NYAFF 2006: “Funky Forest: The First Contact,” “Ski Jumping Pairs: Road to Torino 2006.”
Posted by Alison Willmore on
Still wounded — here’s one we had prewritten:
You do not know strange until you’ve seen "Funky Forest: The First Contact," from a team of three writers/directors that includes Katsuhito Ishii, whose "The Taste of Tea" won the audience award at last year’s festival. "The Taste of Tea," while also off-kilter, did have a narrative; "Funky Forest" is a collection of sketches strung together by
barely overlapping characters that resembles nothing so much as the experience of late night flipping through public access channels while half asleep on the couch. Powerfully bizarre, often hilarious public access channels: reoccuring characters include the "Unpopular-With-Women Brothers" (one practices elaborate dance routines, another is a chubby white kid, and the third is Tadanobu Asano, strumming solemnly and not very skillfully on a guitar) and the "Babbling Hot Spring Vixens" (self-explanatory?). At various times the film can recall David Cronenberg, Bill Plympton, the more non sequitur-prone moments of Monty Python and, oddly enough, Wes Anderson, but mainly it defies description, two and a half hours of aliens, variety show comedy, rambling anecdotes, dream sequences and dance-offs, interrupted halfway-through with a message that Side A is over and that Side B will start after a three-minute intermission. If you can get on its wavelength (which for some may require chemical aid) there’s lots of fun to be had, particularly in any of the scenes featuring Asano, surely the oddest international heartthrob around with his infallibly befuddled earnestness.

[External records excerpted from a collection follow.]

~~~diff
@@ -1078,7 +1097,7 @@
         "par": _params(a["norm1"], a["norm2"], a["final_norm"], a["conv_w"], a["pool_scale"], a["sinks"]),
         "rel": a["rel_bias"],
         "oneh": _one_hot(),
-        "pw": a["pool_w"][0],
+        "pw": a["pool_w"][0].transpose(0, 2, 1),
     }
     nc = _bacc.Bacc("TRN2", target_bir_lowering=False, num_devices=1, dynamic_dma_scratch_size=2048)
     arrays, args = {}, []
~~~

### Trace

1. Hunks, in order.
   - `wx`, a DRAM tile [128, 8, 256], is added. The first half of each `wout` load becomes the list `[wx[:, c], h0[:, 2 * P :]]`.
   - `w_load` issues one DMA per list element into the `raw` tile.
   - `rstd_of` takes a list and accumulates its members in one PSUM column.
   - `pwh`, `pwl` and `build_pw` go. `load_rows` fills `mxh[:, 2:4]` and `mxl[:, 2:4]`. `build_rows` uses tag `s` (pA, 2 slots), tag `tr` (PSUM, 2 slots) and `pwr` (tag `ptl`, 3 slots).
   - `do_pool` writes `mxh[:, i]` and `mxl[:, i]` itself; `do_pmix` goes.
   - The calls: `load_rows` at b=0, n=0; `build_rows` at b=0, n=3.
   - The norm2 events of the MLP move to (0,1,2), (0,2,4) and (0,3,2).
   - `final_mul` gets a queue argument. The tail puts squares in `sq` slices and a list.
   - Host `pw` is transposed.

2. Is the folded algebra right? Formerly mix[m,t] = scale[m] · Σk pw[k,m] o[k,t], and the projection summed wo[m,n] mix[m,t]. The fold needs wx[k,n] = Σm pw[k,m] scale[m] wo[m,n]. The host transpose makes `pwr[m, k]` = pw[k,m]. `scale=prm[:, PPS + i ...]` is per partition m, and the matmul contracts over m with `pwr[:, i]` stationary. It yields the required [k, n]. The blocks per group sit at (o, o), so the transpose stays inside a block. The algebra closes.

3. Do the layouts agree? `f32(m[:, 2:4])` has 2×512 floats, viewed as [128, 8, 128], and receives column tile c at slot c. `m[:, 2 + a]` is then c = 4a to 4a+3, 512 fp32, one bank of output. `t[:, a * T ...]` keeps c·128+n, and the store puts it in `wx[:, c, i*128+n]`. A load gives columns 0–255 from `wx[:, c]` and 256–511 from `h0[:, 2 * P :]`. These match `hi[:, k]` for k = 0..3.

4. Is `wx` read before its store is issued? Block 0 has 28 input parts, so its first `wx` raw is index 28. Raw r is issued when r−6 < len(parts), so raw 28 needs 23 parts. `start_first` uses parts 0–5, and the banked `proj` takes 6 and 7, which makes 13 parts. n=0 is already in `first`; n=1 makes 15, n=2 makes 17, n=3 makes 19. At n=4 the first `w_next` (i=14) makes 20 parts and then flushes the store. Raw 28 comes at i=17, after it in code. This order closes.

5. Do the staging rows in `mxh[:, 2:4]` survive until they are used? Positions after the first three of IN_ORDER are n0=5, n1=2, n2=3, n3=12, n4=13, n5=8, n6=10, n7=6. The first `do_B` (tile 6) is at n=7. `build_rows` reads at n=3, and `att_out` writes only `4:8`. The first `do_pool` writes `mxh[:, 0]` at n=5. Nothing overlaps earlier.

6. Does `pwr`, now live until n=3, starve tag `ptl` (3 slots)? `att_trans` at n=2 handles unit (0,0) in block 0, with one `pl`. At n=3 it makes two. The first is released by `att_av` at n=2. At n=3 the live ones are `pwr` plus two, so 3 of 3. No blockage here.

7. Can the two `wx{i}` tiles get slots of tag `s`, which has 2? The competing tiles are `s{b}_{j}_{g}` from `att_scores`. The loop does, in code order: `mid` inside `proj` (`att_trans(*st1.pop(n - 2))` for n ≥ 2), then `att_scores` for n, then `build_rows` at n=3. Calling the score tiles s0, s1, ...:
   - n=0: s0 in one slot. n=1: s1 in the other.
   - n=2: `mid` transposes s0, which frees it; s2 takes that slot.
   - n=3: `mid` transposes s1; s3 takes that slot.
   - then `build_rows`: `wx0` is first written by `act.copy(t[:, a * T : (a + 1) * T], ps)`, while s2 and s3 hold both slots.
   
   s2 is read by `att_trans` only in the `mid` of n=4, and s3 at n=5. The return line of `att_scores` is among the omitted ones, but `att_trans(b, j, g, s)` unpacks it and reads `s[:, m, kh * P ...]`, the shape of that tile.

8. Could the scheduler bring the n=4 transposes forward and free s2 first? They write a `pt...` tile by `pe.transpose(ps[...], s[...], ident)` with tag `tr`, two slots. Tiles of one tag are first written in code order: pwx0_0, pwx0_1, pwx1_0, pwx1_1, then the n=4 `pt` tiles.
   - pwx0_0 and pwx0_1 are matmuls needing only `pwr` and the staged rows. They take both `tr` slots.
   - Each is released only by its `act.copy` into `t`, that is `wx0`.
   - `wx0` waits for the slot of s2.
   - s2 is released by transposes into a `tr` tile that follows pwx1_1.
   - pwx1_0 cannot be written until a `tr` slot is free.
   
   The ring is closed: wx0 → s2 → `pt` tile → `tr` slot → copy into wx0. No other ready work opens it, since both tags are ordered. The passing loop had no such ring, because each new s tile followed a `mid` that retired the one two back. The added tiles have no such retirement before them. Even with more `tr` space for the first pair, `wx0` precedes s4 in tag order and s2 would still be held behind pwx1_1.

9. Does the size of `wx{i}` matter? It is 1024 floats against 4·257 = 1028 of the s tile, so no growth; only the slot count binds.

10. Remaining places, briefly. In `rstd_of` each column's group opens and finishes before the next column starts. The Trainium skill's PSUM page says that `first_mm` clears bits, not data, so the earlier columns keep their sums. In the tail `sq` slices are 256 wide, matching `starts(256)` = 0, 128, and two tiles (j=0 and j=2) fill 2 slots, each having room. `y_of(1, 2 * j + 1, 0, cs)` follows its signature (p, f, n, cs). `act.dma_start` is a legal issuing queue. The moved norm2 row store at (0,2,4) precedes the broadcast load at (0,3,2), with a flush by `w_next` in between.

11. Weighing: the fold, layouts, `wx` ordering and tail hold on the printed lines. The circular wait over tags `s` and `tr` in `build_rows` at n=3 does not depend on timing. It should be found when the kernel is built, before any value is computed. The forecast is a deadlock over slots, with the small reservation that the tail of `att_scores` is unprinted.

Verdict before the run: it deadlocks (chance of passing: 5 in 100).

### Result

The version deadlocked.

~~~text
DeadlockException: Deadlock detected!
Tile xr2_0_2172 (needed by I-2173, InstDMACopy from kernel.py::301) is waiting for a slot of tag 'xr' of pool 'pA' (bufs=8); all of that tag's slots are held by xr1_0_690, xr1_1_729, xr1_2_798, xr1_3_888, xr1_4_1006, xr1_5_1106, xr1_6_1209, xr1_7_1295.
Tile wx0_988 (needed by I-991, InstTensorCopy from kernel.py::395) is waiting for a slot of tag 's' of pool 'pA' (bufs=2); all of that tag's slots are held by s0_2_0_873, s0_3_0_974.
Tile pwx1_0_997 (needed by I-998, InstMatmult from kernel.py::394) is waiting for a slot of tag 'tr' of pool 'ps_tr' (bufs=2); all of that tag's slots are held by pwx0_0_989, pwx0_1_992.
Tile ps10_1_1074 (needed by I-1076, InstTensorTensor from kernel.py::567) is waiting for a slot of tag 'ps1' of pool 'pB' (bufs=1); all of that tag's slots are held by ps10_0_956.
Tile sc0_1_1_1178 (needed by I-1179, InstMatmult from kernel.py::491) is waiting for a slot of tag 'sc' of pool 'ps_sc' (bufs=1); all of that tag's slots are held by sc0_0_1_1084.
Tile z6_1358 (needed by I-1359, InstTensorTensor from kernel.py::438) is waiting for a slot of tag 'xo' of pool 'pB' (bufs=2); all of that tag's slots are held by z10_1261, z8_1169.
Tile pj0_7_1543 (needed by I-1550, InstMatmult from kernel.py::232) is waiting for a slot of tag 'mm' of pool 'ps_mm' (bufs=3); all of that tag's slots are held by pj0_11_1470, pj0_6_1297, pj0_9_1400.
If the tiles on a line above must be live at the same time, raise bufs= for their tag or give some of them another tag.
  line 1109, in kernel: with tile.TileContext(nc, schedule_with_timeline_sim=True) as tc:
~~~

Quietly just as strange, and possibly our favorite film in the festival, is Riichiro Mashima and Masaki Kobayashi’s "Ski Jumping Pairs: Road to Torino 2006," a mockumentary about a fake sport. We know; we’re all for a ten-year moratorium on the genre ourselves, but the delirium of "Ski Jumping Pairs" is impossible to deny: done in the form of a drippy Olympic network special leading up to finals, the film fetishistically layers on all of the elements of a sentimental look at the history of a homegrown sport, from a somber presenter (Shosuke Tanihara, who actually does host TV programs), archival and home movie footage, reflective talking heads, effusive narration and heavy-handed foreshadowing, all to tell the story of brilliant physicist Toshifumi Harada, who, growing up in Hokkaido "devoted himself to skiing and Einstein" and became determined to apply his theory of "special flying object mitosis," aka the Rendezvous Theory, to the sport of ski jumping, using his twin sons as the pioneers. There are of course obstacles and tragedies to overcome, but "Ski Jumping Pairs" never overplays its watery-eyed, subdued sincerity, poking fun at the unavoidable Japanese spirit of ganbaru, of hanging in there and trying one’s best. The film started as a CGI short, and towards the end the main action shifts over to CG work of a quality that will impress no one; still, by that time we were well caught up in the saga of the Harada brothers, who barrel towards a final triumph that is inevitable, ludicrous, and still, somehow, somewhat touching.
"Funky Forest" screens tonight and June 24th at the Anthology; "Ski
Jumping Pairs" also screens tonight and on June 23rd at the Anthology.